Minimaxing the Minimax Algorithm in Tic-Tac-Toe
In Praise of Hardcoding
27 September 2015
For a recent coding challenge, I had to implement an AI for a Tic-Tac-Toe game. This AI should not be able to lose a match. A quick Google search reveals that the most efficent way is to use a minimax algorithm to determine what moves are likely to cause the AI to either tie or win against another player. However, nobody I found seemed to analyze what decisions the AI actually makes.

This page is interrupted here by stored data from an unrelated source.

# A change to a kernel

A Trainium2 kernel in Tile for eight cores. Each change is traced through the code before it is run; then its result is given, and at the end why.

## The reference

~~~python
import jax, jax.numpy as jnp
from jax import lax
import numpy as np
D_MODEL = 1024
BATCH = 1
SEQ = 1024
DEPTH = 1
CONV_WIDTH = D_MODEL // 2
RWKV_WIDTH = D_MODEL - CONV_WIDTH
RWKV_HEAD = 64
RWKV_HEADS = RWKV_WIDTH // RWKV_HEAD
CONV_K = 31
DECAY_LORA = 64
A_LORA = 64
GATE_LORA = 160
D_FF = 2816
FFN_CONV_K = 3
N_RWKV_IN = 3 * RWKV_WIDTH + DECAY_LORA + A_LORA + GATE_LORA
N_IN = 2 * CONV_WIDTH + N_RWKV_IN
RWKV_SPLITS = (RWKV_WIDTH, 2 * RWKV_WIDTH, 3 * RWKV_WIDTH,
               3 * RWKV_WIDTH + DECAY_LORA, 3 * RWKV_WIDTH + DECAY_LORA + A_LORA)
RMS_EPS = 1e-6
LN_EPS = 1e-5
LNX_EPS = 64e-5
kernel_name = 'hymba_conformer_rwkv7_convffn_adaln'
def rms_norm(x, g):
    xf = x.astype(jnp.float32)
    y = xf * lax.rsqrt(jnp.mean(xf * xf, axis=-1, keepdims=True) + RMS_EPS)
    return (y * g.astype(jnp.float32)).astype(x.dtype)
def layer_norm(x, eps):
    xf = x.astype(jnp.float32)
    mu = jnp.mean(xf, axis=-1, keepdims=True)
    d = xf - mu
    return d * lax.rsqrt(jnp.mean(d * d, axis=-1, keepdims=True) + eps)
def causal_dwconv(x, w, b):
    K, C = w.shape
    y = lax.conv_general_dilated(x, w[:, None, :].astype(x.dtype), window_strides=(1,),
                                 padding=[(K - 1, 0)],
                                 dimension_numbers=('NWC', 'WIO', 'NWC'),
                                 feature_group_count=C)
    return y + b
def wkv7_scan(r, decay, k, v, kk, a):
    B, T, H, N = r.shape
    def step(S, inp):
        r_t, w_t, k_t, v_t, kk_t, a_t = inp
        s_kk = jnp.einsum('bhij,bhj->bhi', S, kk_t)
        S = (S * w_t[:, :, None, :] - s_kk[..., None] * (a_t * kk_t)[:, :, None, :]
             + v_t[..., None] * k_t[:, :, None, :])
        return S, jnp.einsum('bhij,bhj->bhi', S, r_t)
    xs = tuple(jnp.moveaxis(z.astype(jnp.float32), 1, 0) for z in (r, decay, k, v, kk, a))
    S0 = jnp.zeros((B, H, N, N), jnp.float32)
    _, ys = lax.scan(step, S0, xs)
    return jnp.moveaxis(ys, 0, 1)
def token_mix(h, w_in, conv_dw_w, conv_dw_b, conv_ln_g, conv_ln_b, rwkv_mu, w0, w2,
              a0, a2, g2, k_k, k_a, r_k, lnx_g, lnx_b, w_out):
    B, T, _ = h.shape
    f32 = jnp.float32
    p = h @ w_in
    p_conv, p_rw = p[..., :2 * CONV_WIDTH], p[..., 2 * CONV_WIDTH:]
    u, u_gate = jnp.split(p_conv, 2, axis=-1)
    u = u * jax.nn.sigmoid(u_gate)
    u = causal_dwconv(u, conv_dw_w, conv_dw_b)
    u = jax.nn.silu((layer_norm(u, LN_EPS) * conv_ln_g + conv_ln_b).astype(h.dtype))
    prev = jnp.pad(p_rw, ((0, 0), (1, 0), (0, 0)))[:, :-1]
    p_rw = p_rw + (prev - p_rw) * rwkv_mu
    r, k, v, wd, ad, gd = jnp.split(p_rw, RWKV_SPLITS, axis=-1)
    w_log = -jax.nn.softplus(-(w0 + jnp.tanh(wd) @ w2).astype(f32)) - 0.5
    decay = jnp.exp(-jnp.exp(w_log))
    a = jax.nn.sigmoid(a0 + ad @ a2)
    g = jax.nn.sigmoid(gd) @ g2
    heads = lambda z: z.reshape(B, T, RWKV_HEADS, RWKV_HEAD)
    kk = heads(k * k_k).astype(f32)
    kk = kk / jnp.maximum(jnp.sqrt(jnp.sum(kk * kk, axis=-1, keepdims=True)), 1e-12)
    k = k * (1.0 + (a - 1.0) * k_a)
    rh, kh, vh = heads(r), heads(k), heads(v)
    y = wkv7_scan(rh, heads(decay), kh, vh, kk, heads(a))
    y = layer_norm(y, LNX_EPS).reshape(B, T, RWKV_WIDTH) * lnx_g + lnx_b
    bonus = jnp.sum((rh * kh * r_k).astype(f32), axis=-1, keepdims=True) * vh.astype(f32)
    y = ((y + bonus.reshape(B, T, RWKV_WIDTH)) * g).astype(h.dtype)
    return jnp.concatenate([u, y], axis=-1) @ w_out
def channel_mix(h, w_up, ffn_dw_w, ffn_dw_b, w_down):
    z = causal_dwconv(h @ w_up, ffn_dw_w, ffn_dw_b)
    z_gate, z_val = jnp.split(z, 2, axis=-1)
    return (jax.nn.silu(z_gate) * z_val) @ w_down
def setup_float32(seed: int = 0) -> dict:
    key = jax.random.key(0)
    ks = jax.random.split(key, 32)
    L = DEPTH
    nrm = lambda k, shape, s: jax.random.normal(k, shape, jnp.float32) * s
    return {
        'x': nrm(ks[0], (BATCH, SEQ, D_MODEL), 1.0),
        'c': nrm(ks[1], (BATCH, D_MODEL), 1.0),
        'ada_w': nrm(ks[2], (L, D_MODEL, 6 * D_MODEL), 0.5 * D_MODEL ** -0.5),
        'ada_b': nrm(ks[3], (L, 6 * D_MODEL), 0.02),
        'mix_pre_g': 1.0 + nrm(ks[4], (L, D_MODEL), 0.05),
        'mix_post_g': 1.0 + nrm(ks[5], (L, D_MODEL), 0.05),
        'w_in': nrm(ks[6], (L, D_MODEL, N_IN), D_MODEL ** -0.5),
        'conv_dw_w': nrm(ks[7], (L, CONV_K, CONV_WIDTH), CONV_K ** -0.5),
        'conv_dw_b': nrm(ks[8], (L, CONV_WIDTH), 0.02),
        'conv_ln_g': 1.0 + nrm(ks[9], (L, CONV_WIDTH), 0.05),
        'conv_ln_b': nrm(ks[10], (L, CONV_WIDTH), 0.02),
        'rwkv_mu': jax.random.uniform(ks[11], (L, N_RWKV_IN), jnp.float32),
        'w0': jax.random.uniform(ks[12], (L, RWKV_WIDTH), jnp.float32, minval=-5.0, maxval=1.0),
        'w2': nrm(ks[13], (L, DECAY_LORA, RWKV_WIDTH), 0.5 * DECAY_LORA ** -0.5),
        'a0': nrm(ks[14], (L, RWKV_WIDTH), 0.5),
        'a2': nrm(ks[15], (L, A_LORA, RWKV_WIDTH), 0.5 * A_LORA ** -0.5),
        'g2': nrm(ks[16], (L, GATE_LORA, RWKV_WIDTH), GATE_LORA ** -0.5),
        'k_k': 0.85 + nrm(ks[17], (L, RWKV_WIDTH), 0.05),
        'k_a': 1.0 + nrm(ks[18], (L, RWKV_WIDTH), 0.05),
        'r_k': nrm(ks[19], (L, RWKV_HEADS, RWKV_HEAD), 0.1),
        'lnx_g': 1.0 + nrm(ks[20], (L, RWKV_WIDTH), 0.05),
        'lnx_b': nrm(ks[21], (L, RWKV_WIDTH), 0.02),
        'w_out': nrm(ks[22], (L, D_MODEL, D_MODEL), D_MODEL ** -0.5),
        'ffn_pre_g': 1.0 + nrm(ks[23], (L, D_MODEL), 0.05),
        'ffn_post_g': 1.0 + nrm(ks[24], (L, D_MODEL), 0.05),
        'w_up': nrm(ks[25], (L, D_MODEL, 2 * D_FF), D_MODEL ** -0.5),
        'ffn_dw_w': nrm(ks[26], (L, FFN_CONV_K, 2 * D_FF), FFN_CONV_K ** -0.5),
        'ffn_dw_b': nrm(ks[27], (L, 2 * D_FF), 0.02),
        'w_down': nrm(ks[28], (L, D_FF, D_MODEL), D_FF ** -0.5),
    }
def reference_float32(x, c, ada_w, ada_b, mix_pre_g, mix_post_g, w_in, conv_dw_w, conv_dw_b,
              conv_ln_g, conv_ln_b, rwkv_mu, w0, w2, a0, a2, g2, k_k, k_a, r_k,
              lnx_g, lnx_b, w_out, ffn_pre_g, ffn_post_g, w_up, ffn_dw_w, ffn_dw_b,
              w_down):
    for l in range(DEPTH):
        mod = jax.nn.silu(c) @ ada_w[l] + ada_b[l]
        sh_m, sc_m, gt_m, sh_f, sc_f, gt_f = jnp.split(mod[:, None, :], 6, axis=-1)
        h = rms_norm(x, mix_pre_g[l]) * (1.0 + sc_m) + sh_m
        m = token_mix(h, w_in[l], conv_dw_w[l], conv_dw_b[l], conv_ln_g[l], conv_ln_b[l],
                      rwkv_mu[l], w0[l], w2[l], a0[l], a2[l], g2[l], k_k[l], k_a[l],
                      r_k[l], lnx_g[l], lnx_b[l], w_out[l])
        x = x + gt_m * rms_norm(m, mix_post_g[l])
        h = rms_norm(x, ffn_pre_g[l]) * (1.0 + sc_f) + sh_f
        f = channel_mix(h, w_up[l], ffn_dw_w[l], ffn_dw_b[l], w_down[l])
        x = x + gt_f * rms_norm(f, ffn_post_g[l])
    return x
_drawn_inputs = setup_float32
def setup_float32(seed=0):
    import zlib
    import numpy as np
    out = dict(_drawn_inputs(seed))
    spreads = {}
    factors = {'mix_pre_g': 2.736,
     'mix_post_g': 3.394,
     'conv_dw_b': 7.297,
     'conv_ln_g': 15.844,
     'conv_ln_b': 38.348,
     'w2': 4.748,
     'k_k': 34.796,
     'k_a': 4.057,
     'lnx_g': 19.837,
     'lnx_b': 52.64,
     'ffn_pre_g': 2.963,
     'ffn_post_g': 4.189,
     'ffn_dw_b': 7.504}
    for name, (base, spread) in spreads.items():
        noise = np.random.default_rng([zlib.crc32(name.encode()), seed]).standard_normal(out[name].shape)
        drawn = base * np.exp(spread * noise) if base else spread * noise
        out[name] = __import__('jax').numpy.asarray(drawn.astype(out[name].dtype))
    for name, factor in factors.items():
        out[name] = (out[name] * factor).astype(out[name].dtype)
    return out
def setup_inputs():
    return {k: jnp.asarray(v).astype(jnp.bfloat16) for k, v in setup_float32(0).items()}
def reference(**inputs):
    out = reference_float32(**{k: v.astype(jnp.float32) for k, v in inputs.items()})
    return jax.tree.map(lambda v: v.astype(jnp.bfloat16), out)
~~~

The minimax algorimth works by having the computer play Tic-Tac-Toe against itself, figuring out the best moves to use against itself…and then figuring out the best counters to those moves, and so on and so forth. It will then rank all the possible moves it can take:
-10 | - The AI will lose if it chooses this move. Avoid it. |
0 | - It's a tie. |
10 | - The AI will win. |
The AI will pick the move that has the highest score.
Therefore, the computer will play perfectly and never lose. It may never win either though, if the human it is playing against is also playing perfectly.
But there is an extreme amount of trust in how the Minimax Algorithm works. There is a lot of literature examining how to program the algorithm, and very little literature on what choices the algorithm ends up making. I assume that most people assume that since the algorithm will choose the best possible move for Tic-Tac-Toe, examining what moves it actually picks would be a waste of time.
But the problem is that the computer has to play through every possible game of Tic-Tac-Toe before it can make its choice. This is not an instantaneous process. For the worst case scenario (where the AI goes first, and thus must play through all Tic-Tac-Toe games), I had to wait 114 seconds for a response from the AI. This is absurd.
There are ways to reduce the number of games a computer has to play through (since many Tic-Tac-Toe games are really just duplicates of each other, with the boards being rotated)…but there had to be a better way to make the game go faster.
I decided to look “under the hood” of the AI, because I was curious in seeing how the AI thought for itself. I soon realize that if I know that the AI is thinking, I could ‘hardcode’ in the AI’s choices. The AI will just end up doing its move rather than spending 114 seconds learning to do that same move.
In the following terminal outputs, O is human and X is the computer. I also output a Hash showing the computer’s thought process (“MOVE”=>SCORE).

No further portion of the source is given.